Awesome 11-Year-Old Defends Road Diet, Calls Out LA’s “Bullying” Drivers

In case you need a reason to feel confident about the next generation of livable streets advocates, check out this viral video of 11-year old Matlock Grossman, standing up for a road diet in his Los Angeles neighborhood.

Grossman has been bike commuting since he was seven, and now commutes five miles each way to school. Unfortunately, like many bicycle commuters, he has already experienced his share of harassment from drivers.

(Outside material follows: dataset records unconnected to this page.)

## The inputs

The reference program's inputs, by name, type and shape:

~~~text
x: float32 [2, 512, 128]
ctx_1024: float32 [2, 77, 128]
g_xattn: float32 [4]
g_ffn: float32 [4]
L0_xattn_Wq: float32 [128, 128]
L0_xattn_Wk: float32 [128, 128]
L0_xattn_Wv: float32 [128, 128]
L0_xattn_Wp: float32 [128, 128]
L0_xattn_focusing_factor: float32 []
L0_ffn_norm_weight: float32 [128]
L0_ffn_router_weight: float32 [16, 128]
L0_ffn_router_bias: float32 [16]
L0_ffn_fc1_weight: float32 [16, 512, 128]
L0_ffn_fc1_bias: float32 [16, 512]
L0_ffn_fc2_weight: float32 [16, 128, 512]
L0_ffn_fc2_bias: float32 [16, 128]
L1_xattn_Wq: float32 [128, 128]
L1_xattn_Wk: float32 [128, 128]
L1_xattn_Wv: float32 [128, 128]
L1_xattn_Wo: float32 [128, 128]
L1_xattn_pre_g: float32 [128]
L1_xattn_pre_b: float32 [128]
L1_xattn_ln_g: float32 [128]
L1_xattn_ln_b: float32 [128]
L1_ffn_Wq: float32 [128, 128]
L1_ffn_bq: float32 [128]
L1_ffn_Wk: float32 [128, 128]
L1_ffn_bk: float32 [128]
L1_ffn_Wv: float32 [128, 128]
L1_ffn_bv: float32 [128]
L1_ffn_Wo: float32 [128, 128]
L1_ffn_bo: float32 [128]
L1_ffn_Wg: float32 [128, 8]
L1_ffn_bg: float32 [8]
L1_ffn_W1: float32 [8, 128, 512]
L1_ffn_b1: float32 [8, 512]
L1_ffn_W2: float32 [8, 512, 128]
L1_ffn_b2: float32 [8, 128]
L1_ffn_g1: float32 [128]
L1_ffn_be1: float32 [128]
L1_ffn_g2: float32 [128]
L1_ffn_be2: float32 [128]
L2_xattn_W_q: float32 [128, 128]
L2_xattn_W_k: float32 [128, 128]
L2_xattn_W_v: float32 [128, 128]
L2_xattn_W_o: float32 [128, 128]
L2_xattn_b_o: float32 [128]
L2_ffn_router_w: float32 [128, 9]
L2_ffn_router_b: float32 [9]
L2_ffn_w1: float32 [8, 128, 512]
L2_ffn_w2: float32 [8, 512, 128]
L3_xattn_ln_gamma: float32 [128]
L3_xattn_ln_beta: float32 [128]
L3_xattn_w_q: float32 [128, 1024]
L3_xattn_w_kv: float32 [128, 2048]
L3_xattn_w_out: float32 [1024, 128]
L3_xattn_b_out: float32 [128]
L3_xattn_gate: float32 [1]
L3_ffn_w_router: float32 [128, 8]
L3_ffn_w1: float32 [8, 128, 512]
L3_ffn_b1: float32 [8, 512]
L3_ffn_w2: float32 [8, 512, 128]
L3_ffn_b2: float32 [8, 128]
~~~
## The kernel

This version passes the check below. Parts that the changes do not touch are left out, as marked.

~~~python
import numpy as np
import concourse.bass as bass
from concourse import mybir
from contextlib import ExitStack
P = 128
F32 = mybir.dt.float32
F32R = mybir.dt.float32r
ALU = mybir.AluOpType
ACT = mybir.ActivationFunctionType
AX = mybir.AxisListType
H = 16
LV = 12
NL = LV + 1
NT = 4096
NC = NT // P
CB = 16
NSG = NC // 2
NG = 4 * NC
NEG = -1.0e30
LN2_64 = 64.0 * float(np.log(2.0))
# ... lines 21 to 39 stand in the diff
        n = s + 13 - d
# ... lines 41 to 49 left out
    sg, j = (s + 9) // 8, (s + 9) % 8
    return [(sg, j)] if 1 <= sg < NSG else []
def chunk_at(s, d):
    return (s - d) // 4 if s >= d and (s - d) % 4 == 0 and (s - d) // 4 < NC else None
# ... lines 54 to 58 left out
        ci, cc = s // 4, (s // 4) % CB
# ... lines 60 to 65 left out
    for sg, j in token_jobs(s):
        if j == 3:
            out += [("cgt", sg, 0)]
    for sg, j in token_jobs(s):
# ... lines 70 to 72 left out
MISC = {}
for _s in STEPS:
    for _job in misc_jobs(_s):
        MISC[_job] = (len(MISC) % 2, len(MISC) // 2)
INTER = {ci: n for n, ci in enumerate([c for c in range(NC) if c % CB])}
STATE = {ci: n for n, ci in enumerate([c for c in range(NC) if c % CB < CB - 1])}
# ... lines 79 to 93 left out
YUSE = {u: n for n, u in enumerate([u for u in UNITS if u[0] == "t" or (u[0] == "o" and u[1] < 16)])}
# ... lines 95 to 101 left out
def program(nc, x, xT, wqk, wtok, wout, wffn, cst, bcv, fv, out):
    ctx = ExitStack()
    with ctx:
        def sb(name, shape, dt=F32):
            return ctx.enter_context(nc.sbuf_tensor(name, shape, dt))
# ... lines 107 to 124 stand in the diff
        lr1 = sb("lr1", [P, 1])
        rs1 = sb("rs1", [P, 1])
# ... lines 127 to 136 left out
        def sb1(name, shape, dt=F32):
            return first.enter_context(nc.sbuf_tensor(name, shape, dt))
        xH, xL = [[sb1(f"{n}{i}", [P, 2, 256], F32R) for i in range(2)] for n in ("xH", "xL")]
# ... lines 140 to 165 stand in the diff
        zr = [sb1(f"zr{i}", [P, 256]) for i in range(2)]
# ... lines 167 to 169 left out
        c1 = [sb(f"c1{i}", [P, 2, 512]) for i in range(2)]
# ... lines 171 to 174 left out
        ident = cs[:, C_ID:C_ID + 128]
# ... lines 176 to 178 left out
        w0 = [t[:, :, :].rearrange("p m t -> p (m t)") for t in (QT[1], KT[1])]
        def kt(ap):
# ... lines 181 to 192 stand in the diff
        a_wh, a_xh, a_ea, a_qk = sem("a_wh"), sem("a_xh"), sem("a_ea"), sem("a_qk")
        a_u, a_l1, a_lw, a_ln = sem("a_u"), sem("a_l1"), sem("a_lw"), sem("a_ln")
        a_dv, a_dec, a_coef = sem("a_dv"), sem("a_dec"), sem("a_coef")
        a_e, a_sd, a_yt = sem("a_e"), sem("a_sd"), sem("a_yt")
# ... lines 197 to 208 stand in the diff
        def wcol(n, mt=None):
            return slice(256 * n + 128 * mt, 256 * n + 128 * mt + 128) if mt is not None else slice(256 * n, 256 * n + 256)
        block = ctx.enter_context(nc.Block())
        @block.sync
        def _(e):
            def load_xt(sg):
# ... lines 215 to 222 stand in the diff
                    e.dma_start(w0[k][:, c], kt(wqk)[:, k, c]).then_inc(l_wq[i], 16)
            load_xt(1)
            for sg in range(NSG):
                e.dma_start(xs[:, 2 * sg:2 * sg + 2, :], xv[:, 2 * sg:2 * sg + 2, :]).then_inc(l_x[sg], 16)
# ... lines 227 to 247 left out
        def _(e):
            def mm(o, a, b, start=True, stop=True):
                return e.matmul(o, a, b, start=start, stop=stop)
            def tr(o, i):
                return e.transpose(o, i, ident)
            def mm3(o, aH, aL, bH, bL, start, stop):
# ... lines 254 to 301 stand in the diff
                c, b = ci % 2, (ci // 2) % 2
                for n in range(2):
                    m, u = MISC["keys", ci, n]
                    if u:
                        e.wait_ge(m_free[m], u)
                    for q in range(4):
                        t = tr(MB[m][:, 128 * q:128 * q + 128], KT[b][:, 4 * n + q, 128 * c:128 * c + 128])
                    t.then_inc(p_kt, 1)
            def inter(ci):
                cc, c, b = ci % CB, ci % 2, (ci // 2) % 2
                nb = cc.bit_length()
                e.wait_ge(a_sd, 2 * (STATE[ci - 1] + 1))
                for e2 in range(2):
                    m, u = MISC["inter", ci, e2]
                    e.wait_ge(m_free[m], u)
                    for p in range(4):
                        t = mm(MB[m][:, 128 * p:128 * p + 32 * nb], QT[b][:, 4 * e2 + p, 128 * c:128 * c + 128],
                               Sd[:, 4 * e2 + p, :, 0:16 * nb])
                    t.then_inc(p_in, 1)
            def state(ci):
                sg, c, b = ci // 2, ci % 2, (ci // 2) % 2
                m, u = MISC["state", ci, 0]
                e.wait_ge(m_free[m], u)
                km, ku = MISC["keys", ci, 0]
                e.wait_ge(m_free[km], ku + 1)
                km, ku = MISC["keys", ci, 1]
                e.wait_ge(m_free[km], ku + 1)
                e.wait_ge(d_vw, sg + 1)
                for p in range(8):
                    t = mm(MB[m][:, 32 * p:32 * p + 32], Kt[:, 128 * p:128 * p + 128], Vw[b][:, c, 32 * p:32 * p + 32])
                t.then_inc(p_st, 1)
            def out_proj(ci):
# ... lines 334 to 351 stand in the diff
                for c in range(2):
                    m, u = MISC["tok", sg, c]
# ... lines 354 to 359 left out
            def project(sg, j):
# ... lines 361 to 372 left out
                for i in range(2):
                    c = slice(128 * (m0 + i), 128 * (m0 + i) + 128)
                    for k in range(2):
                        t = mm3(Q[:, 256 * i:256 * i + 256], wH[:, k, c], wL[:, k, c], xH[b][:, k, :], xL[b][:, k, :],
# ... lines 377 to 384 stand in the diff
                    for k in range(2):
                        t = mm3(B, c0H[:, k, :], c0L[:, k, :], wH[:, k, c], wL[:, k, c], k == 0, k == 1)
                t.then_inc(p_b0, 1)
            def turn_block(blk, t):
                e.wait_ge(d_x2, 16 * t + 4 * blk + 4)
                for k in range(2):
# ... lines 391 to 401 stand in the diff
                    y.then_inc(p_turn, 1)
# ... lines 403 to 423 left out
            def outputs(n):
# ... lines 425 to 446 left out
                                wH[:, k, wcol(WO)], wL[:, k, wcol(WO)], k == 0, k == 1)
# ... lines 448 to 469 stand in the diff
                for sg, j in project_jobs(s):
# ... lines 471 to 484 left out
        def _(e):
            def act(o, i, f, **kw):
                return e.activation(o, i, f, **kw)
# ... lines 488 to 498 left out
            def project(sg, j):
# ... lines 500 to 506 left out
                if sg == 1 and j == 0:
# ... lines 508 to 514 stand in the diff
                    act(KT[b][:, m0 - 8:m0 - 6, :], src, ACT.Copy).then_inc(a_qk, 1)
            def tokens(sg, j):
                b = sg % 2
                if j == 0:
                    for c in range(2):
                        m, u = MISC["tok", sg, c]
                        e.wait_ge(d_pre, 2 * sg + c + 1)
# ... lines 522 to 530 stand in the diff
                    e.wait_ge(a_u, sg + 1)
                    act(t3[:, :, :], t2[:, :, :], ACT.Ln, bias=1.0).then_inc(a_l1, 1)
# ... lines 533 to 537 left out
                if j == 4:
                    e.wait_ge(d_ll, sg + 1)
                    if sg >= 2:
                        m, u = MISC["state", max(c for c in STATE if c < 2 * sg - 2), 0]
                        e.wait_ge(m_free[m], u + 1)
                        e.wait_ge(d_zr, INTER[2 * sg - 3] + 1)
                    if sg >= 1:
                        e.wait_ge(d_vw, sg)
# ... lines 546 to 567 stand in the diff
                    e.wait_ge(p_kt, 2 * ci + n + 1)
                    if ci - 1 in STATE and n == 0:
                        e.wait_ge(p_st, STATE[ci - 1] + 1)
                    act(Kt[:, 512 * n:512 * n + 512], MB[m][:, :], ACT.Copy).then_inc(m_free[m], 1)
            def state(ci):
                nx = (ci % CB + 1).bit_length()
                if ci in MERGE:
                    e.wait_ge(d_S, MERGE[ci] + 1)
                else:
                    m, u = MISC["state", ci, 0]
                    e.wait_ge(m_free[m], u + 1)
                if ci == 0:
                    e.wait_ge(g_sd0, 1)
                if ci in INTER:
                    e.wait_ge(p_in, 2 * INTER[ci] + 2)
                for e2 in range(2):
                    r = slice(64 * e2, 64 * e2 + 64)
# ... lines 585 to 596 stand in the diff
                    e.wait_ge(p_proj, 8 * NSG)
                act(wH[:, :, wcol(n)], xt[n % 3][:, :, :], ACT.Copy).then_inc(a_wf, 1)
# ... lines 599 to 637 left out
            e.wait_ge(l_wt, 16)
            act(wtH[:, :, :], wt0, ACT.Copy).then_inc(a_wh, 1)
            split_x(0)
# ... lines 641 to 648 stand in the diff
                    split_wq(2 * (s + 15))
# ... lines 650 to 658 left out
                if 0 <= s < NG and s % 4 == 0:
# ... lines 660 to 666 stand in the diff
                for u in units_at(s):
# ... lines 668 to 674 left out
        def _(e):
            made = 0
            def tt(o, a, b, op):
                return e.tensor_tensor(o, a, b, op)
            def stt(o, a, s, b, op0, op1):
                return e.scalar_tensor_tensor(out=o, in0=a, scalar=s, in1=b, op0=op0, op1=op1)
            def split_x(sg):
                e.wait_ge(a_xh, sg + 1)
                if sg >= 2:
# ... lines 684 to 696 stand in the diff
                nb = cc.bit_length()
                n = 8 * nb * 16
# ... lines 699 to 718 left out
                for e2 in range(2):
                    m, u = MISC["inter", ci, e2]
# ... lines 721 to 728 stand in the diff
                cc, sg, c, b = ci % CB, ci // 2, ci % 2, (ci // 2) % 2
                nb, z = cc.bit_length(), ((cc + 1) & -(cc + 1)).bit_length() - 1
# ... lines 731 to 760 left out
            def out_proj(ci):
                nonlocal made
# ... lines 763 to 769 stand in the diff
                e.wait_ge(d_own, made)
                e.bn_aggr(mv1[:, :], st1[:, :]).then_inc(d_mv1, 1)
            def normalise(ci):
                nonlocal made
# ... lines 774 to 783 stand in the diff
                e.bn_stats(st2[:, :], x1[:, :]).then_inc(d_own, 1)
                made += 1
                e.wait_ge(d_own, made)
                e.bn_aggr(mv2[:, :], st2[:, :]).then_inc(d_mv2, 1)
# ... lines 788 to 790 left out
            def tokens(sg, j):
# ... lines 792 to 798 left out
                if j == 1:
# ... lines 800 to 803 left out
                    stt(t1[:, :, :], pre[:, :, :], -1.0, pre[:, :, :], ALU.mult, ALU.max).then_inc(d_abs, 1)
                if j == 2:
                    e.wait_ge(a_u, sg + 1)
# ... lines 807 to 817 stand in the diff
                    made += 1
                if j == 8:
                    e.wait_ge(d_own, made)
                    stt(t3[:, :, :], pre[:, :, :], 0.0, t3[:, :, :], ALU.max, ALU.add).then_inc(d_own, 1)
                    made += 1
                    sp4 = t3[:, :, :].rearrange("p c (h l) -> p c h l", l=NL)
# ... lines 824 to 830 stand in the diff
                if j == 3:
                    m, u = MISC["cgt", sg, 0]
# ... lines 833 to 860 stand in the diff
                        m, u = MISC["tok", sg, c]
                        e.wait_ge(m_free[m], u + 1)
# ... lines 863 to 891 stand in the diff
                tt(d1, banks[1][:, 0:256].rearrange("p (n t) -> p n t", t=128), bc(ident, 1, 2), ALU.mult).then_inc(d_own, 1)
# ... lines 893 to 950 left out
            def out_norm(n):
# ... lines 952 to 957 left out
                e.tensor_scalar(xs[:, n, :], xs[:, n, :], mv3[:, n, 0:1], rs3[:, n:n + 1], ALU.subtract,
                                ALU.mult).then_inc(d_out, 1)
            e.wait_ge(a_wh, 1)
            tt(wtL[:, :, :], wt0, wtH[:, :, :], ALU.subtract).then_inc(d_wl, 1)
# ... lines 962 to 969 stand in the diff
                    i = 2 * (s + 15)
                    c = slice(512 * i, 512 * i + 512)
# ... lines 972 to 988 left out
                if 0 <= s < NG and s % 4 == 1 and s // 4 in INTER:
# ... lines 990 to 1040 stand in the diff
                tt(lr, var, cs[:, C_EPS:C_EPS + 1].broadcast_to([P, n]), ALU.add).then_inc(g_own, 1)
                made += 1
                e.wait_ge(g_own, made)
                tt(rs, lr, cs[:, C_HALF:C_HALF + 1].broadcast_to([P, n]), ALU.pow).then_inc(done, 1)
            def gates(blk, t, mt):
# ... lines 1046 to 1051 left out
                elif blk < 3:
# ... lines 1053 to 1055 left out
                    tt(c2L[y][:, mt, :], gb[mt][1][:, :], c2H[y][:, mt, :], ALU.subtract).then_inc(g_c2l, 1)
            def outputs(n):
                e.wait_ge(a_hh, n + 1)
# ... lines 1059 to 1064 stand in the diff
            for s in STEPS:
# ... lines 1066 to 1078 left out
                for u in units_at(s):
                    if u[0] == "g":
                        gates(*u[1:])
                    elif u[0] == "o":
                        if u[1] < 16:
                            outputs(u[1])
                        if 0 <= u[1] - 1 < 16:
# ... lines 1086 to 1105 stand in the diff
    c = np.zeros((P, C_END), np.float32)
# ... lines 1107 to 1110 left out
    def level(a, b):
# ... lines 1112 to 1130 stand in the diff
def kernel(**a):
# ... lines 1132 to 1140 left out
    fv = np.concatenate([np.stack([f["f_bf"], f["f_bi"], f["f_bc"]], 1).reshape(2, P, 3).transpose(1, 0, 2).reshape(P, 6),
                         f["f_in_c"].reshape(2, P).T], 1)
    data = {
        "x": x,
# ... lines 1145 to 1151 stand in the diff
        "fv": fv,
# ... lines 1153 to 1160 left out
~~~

Matlock Grossman (center in blue shirt) reads his comments at the Rowena Avenue forum. Photo: Joe Linton
Matlock Grossman (center in blue shirt) reads his comments at the Rowena Avenue forum. Photo: Joe Linton

At a public forum about a road diet and bike lanes implemented on Rowena Avenue, here’s what Grossman had to say to the project’s detractors:

Clearly there are motorists out there who not mature enough to share the road without having the rules painted on the road to show who goes where. The road diet by design is meant to slow down cars because – motorists are the problem.

Even if there are zero bicyclists taking advantage of the bike lanes, it doesn’t matter. The road diet effectively reduces collisions and the statistics prove this.

Stop bullying and victim-blaming the pedestrians and bicyclists as being the problem.

If motorists acted towards women, or another group of people, the way you act towards cyclists, people would be horrified by your hateful words and violent actions.

I don’t understand why driving a car makes you think you’re more important than someone else. You’re not.

It’s whiny entitled behavior you wouldn’t tolerate from a kid, why should I tolerate it from adults?

Grossman’s comments were first published at Streetsblog Los Angeles. From there they spread to Curbed, LAist, L.A. Magazine and then he was interviewed on CBS TV news. Grossman says he’s planning to run for mayor of Los Angeles when he grows up. He’s got our vote!

  • gb52

    I bike, I drive, I walk, and I take transit. I like having options, but i’m not willing to take unnecessary risks. Unfortunately PEOPLE dont respect other people anymore. But as much as I’d love to see transit streets, PED streets, and bike streets, that’s not the answer in a dense urban area. Mixed modes are here to stay, but if drivers dont learn quickly, they’re going to lose street space and are going to be artificially slowed down. Make the other modes safe and fun, and people will make a shift.

  • celticfrostythesnowman

    Good stuff, Matlock! It takes chutzpah to speak in a setting like that one. I can only imagine the activism you’ll be doing in 10-20 years…

    Someone give his parents two medals each. One is for naming their son Matlock. The other is for raising a kid (“child” sounds belittling, as does “young man”) who stands up for the truth.

  • Miles Bader

    Huh? In really dense urban areas, pedestrian/transit/etc-only streets are very much a viable solution in many cases.

    [One interesting edge case is streets that are nominally shared (between cars and pedestrians/bikes), but in practice are pedestrian/bike-only because there are so many pedestrians that cars end up travelling at walking speeds and need to stop ever 3m…. So only the insane try to drive down them (and delivery vehicles at 4am).]